One of the wonderful things about vaulting into a new year is that we have the opportunity for new beginnings.

Out with the old and in with the new.

That applies to stuff as well as to our direction in life. We can push the internal reset button and decide to do things differently. We can get rid of the garbage that so easily weighs us down. We can liberate ourselves from emotional baggage. We can reset our attitudes towards people and try to look at them from a new perspective. We can chose to focus on those things that really matter and rid ourselves of things that are just a huge waste of time.

We decide to hit the reset button because we come to a place where we are not happy about things. I read a saying the other day that went like this. Doing things the same old way expecting different results is insanity. If something is happening in our lives that we do not like, then we must take the initiative to do things differently. Make a change no matter how small it is. Go a different direction. Do you have friends that are constantly negative and drag you down or depress you? Determine in 2014 to see less of them. Start associating with people who are positive and who will build you up and encourage you.

How about being overwhelmed by all of the political and religious noise on social media? If you are like me you get sick of hearing the same mantra over and over again. Ok, granted, the sky may be falling and the world may be going to hell in a hand basket. From where I am sitting the sky is still there and I am not personally responsible for the world going to hell in whatever contraption is being used. For that matter, I am not responsible for how anyone views the world with regards to faith or politics. I am solely responsible for my relationship with God the Father and how I treat my fellow man. I am not responsible for the decisions of others. Granted, there are times when those decisions do affect me but I can chose how much I allow those things to affect me.

New beginnings always means going back to the basics for me. What are the areas in my life where I always need to do a reset?

  • My faith walk with God
  • my church activities and responsibilities
  • relationships with my family members
  • relationships with my friends
  • work responsibilities
  • being a Godly husband and father

My faith walk with God is first and foremost in importance. In the new testament we know God’s word says Faith comes by hearing and hearing by the word of God.

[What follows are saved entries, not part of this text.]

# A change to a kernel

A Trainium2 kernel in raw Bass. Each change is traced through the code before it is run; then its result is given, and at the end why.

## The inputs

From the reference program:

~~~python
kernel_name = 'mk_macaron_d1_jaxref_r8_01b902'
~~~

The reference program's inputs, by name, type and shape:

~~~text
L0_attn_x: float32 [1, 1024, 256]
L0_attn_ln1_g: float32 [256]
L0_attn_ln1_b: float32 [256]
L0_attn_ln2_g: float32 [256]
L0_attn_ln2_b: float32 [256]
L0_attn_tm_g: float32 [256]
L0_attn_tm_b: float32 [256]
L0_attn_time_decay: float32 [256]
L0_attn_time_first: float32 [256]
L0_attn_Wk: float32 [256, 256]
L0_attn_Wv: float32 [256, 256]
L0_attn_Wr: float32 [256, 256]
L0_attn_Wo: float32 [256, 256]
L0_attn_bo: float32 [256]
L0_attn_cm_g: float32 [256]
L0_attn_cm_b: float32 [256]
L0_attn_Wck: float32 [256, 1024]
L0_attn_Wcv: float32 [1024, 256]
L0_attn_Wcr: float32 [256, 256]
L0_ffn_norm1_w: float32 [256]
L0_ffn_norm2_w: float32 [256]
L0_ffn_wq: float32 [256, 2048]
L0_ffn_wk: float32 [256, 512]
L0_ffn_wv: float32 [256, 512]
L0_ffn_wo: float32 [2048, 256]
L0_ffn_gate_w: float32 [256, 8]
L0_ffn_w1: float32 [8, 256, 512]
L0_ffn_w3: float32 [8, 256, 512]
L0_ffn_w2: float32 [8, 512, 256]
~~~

That means that my faith walk is directly proportionate to how much time I spend in the word. That is one of the main methods that God uses to speak to his people. I need to spend more time reading His word so that I can build my faith in Him. If I do not spend time in God’s word then how am I suppose to know or remember his promises? How am I supposed to get my direction for living? When I read God’s word I begin to develop a Christ view of the world around me and not a worldly view. I also need to surround myself with Godly people who hold the same faith values that I do.

My church activities and responsibilities includes but is not limited to being an active participant and servant in the local church. It has been said that no man is an island. We all need one another. We are all connected and we need to feel connected. When we begin to isolate ourselves and get out of fellowship at the local church we can become vulnerable to the things of this world. I know that there are people who believe that they can BE a Christ follower without setting foot in a church building. I understand that THE CHURCH is not the building but rather HIS people. How can we fulfill service and fellowship if we are never around HIS people? How many times have we heard people say they do not go to church because the church is full of hypocrites? Every time I look in the mirror I see a hypocrite. None of us are perfect and we are all broken people. If we were perfect people then we would not need grace.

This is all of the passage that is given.